In the beginning the idea was to predict water quality at a river bathing site based on earlier measurements of chemical parameters upstream, to help ensure a safe and hygienic bathing experience. The continuous flow of rivers makes it hard to predict water quality. Conditions can vary heavily within a day. We switched the original idea to a smaller goal: a prediction of the hard to measure parameter DOC, short for dissolved organic carbon, based on other measured parameters. The second aspect of our project was an explorative data analysis of the data along the river over time.

We used a data set from the Swiss River Monitoring and Survey Programme (NADUF). The stations were defined precise and the data covers many years. Figure 1 shows the stations locations. The data was separated in different excel sheets per station. We combined the 2 values of each month per station into one data frame with a datetime index.

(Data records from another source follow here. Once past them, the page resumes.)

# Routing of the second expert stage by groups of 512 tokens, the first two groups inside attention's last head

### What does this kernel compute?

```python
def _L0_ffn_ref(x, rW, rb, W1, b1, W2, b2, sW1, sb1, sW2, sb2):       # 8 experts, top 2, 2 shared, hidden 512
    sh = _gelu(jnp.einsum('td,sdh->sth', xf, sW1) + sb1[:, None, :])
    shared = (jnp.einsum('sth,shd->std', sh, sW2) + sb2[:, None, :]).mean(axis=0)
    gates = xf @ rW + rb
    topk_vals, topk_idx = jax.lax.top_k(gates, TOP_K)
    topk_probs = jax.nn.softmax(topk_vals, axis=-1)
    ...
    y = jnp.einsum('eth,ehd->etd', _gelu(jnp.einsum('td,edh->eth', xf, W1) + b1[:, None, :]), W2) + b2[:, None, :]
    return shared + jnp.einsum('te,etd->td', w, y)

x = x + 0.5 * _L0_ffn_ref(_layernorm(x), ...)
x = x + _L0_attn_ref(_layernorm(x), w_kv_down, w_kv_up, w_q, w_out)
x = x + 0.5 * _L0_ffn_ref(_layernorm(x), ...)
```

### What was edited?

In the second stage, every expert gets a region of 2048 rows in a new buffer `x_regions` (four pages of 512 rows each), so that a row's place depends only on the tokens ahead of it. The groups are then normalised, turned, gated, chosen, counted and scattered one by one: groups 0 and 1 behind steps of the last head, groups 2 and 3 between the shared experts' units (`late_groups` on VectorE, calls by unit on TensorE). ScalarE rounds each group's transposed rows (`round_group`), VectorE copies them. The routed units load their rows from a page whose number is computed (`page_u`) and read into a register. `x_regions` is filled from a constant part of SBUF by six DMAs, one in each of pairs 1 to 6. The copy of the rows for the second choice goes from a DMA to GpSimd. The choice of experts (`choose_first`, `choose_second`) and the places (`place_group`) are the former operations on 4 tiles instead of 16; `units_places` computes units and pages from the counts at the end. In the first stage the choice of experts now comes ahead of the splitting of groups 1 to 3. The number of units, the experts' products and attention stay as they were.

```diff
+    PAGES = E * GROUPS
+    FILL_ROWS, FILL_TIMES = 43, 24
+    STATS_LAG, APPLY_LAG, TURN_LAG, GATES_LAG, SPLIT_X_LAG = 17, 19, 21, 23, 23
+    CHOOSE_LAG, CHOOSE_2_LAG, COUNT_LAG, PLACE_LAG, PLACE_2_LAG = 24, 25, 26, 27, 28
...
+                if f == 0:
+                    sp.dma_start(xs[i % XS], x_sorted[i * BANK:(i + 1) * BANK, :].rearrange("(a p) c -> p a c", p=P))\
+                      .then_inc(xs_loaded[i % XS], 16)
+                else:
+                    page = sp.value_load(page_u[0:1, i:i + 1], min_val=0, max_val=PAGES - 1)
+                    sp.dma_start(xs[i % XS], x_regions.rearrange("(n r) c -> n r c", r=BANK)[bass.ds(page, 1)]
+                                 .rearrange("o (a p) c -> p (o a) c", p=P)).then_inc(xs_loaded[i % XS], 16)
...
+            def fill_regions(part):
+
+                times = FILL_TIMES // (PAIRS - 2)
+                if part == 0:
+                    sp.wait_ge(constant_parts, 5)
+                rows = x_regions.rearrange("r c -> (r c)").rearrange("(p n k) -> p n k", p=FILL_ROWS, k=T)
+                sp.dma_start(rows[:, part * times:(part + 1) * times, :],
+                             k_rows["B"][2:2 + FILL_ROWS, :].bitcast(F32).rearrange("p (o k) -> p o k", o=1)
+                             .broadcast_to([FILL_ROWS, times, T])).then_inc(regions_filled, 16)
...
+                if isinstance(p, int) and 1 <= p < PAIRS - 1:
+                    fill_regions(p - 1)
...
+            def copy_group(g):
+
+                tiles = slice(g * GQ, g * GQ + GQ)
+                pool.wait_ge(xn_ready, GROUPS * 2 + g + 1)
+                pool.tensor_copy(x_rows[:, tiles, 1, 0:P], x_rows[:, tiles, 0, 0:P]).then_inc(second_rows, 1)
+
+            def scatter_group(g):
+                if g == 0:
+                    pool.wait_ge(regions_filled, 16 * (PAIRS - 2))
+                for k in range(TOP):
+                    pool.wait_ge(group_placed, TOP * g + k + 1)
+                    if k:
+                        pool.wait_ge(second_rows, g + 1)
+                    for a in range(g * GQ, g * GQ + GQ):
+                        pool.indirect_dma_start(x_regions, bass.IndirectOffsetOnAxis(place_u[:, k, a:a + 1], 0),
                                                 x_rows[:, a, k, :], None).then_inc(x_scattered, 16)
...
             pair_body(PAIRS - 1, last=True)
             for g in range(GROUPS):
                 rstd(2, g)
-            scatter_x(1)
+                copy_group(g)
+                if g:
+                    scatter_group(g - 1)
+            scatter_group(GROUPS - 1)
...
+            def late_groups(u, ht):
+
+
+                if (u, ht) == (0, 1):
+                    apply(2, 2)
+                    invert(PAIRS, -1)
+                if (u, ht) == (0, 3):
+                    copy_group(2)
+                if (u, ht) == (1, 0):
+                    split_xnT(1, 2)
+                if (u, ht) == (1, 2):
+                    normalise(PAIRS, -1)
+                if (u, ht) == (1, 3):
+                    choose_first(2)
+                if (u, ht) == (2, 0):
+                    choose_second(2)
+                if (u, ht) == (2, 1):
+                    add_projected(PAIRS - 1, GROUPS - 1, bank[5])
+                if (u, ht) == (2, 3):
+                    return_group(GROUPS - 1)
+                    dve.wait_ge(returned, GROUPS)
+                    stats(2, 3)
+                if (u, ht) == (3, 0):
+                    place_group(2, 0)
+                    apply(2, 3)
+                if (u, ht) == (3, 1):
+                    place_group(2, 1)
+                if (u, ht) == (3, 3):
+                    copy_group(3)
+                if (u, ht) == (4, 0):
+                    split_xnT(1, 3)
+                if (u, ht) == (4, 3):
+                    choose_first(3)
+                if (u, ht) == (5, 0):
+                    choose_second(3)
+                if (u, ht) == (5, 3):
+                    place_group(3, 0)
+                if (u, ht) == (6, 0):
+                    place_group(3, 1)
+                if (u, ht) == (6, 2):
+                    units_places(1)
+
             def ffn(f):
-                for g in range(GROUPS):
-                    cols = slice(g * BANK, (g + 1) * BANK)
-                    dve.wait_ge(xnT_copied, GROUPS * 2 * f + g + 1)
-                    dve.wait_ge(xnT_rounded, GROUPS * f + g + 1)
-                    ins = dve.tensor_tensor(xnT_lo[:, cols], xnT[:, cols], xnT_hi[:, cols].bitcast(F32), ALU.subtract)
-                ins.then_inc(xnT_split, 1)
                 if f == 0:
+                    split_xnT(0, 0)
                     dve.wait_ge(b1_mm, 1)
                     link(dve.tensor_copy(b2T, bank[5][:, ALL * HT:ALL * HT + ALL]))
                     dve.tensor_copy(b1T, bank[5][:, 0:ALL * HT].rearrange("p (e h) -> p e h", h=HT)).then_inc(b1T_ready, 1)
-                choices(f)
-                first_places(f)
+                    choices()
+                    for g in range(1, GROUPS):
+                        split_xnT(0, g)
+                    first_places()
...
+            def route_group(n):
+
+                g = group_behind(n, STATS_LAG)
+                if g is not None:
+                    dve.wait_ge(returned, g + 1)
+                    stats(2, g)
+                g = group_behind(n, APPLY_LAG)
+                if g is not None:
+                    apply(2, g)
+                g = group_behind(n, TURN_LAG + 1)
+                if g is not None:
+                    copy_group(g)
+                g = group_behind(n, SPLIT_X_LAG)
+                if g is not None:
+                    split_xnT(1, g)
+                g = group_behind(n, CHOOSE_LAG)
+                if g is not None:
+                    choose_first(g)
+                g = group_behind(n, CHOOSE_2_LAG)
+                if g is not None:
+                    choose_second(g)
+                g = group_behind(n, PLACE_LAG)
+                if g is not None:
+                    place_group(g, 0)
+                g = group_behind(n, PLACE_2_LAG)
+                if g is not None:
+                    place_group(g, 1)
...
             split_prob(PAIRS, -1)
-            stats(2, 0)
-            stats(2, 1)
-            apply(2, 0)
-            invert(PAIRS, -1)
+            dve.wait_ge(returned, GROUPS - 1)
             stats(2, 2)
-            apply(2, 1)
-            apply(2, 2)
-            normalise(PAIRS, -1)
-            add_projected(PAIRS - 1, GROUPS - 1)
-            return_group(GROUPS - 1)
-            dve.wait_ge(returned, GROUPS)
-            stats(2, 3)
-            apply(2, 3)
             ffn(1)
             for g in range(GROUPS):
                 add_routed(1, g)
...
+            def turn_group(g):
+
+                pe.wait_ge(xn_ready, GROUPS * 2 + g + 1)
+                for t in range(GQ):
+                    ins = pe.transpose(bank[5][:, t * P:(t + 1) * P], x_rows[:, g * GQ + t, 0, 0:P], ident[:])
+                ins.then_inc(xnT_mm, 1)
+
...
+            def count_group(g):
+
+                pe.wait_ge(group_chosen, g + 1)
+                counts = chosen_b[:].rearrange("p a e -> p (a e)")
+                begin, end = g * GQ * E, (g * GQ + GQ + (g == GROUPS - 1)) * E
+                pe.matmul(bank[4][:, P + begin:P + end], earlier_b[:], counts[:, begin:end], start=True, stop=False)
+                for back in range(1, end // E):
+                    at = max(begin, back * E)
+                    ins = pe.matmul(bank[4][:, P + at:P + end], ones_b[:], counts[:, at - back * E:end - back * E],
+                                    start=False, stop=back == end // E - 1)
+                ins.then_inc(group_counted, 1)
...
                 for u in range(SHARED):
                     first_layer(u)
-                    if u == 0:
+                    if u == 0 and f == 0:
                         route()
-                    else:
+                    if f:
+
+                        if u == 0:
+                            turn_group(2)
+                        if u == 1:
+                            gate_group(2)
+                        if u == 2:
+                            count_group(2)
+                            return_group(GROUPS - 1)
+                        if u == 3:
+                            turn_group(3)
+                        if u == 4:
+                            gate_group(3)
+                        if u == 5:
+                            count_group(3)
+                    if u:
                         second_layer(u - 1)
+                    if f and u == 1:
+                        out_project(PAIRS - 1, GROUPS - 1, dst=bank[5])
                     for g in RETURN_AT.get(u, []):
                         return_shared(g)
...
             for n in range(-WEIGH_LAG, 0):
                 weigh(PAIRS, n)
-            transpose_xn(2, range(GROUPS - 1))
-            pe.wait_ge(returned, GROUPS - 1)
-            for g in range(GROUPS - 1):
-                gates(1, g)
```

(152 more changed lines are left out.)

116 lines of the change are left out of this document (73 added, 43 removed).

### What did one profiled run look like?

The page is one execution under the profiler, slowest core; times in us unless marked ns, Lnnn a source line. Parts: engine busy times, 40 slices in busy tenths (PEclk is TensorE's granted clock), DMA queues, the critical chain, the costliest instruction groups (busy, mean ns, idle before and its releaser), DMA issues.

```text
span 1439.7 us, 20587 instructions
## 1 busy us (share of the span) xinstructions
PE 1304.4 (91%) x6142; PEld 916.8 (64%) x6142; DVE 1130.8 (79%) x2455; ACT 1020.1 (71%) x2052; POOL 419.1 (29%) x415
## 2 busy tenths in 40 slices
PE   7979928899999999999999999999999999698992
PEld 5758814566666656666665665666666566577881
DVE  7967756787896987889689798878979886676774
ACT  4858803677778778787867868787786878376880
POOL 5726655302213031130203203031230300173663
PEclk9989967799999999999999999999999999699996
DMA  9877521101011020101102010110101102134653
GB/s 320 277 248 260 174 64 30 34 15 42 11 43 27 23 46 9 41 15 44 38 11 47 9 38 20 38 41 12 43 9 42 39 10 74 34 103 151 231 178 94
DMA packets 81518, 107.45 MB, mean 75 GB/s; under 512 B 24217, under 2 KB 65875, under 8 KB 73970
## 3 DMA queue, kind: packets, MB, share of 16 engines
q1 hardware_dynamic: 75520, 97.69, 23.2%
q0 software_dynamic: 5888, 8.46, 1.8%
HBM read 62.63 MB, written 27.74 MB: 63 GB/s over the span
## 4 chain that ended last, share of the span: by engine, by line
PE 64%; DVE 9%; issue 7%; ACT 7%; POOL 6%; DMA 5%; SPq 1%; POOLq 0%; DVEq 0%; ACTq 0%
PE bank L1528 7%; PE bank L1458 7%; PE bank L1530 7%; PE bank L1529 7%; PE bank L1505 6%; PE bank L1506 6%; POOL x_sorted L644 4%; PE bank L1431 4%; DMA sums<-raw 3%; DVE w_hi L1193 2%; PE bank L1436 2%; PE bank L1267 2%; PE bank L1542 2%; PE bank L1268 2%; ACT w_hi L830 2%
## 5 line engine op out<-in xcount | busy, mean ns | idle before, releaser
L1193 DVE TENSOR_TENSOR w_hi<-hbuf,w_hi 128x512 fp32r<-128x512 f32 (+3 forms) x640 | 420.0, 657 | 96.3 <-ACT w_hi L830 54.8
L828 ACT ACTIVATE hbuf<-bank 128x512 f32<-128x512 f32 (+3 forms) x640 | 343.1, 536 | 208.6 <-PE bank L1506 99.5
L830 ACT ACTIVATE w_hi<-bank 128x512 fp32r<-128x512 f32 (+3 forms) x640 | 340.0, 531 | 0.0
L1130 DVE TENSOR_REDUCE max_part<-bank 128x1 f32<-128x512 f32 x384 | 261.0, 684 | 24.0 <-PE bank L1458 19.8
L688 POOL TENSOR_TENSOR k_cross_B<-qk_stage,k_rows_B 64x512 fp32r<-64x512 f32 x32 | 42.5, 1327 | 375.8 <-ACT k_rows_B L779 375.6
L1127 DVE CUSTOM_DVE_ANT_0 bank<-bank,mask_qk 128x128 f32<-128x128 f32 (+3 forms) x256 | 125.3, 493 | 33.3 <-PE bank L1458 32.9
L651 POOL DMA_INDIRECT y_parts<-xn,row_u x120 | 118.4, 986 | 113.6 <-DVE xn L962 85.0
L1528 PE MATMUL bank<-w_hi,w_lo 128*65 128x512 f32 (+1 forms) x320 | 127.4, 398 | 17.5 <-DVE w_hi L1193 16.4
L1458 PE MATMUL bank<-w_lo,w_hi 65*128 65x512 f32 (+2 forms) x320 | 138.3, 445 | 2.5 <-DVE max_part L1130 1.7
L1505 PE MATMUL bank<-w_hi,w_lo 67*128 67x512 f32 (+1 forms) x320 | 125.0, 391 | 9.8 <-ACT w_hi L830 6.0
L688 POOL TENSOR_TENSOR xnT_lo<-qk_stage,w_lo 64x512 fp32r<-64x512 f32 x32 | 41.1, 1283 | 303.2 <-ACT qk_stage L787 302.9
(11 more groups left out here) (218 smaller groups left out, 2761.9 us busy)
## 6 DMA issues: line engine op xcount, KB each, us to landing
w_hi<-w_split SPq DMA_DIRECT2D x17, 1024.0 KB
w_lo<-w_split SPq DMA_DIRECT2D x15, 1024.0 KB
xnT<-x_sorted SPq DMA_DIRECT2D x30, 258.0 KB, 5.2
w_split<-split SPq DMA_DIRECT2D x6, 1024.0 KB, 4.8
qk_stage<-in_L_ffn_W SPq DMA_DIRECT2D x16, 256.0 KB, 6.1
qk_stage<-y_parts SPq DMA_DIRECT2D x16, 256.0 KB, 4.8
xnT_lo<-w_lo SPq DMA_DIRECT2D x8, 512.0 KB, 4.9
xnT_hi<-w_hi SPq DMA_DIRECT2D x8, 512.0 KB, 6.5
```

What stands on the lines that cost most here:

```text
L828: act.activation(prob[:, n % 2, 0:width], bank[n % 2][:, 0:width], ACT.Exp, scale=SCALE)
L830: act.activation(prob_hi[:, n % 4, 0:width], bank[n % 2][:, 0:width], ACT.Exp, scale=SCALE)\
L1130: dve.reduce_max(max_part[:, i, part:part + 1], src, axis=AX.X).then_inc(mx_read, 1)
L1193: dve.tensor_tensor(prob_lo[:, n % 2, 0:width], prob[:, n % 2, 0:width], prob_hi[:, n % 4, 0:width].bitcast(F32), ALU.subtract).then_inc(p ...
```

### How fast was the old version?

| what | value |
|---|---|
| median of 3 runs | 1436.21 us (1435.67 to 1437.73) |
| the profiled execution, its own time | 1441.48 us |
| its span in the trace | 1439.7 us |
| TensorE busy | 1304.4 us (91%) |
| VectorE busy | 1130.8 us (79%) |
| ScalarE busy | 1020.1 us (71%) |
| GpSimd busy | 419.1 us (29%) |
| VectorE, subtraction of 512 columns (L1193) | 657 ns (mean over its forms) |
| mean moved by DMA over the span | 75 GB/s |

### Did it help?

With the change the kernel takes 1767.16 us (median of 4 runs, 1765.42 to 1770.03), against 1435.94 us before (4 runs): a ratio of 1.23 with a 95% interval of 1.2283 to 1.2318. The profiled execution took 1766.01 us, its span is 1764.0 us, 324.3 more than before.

Figure 1: Measurement stations along the Rhing from NADUF dataset. Based on: https://www.pinterest.at/pin/290552613431378896/

Besides the analytic focus on DOC we did not want to miss out on the other collected measurements of the dataset. Using Seaborn we discovered some interesting developments over time in our explorative data analysis. The comparison of two Stations Dieplodsau (“DI”) and Rekingen (“RE”) showed different effects. The influence of the lake Bodensee in between these two stations becomes obvious in figure 1, Nitrate is chosen as a representative parameter. Its heavily used in agriculture and can convert to nitrite. This chemical compound can be deadly for water organisms even in low concentrations. The difference between the stations is declining in the last 10 years. The values for RE remain stable, as the values for RE are declining we can conclude a reduction of the Nitrate loadings getting into the lake. Other quality parameters show the same patterns.

Figure 2: Nitrate values over time for stations Rekingen (RE, blue) and Diepoldsau (DI, orange).

Prediction

In our literature research we found different approaches to the prediction of water quality parameters with ANN´s.

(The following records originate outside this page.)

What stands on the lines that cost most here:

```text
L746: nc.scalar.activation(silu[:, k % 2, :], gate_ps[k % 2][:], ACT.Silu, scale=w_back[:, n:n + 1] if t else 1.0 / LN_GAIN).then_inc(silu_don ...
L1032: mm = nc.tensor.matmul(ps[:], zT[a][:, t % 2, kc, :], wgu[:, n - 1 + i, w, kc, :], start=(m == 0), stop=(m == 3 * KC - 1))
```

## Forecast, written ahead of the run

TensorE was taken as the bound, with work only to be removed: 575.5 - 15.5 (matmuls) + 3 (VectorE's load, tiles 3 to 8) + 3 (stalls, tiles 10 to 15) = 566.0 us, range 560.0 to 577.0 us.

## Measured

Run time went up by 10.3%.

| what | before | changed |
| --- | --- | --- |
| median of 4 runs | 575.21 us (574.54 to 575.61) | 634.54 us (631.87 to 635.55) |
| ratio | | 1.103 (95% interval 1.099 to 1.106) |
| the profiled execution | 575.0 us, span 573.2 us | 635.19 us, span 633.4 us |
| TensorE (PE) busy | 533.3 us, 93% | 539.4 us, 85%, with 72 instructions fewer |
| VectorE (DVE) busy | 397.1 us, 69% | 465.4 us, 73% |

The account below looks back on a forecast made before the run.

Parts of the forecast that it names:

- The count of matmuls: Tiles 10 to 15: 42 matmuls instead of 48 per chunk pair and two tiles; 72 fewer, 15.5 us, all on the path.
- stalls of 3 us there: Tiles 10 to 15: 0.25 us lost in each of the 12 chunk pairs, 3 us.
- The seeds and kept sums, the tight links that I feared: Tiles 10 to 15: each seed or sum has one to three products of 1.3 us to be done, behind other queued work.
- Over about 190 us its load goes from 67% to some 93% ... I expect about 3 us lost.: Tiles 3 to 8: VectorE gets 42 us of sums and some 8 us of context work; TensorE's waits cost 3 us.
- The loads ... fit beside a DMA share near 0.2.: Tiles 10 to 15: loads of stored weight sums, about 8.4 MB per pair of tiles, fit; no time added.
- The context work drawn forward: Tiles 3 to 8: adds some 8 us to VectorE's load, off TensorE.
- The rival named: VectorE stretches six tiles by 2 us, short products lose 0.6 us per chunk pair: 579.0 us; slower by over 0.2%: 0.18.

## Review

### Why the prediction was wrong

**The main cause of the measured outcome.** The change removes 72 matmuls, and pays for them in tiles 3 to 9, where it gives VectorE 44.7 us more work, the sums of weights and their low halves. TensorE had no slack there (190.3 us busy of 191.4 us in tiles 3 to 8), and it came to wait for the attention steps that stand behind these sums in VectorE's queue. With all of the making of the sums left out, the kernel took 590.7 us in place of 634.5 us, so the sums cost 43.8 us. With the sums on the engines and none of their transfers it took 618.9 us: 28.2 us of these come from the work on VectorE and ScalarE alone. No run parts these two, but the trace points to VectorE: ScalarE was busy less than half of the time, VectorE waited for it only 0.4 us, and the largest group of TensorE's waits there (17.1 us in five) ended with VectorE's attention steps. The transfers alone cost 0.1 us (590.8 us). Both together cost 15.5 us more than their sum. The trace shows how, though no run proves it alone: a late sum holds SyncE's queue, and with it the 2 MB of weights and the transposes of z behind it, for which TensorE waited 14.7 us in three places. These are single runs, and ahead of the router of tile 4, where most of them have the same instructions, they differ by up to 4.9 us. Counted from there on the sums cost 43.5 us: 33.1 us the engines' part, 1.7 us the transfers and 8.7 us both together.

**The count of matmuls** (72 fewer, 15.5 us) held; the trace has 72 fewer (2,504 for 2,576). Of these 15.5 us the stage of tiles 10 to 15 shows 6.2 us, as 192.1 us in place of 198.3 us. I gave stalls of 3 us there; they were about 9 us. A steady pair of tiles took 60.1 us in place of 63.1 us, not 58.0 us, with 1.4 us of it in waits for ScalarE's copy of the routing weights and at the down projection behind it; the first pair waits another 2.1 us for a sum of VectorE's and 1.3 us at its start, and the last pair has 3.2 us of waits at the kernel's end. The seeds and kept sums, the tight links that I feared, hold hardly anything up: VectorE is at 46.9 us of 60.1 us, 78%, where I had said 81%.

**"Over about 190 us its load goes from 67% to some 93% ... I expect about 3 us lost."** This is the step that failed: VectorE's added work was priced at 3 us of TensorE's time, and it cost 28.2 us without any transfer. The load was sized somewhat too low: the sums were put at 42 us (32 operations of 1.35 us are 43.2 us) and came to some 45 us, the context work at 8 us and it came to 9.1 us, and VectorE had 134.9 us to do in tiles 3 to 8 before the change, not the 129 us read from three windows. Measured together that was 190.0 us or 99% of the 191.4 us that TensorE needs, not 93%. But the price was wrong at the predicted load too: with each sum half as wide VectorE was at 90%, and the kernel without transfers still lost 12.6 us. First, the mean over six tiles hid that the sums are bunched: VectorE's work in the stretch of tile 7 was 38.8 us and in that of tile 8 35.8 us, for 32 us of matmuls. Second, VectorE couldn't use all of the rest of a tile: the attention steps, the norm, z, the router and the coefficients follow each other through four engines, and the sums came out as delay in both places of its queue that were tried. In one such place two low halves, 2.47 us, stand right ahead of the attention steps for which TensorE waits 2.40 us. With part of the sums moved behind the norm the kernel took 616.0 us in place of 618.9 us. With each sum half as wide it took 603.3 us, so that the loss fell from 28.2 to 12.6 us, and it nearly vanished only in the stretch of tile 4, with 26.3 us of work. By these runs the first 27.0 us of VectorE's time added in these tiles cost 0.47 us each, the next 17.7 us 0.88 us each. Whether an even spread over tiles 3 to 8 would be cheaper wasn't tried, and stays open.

We decided to focus on the prediction of DOC. The parameter describes organic contents smaller than one micrometre solved in the water. The particles are the result of decomposition processes from organic matter like plants and animals. Water washes off a high proportion of organic soils from terrestric areas. The direct wash off contains more DOC compared to water originating from ground water. DOC is an indicator of organic loadings in streams, as well as supporting terrestrial processing (e.g., within soil, forests, and wetlands) of organic matter. As changes occur in land use, atmospheric deposition, and climate, response variables such as DOC will become even more critical to document the effect of those changes.

The conventional way to determine this parameter is rather complex and involves filtration and different chemical reactions. Newer approaches use combustion with synthetic air at high temperatures (~720°C). We aimed for a faster value for DOC based on the easier measurement of other chemical parameters. A calculated hint on the DOC value can be faster and provide an idea already in the field.

We used different network architectures and parameters and compared their resulting RMSE values. To justify the use of ANN´s we also applied simple timeseries models like ARIMA. The resulting RMSE values, between 0.432667 and 0.568238 were higher compared to our ANN`s results.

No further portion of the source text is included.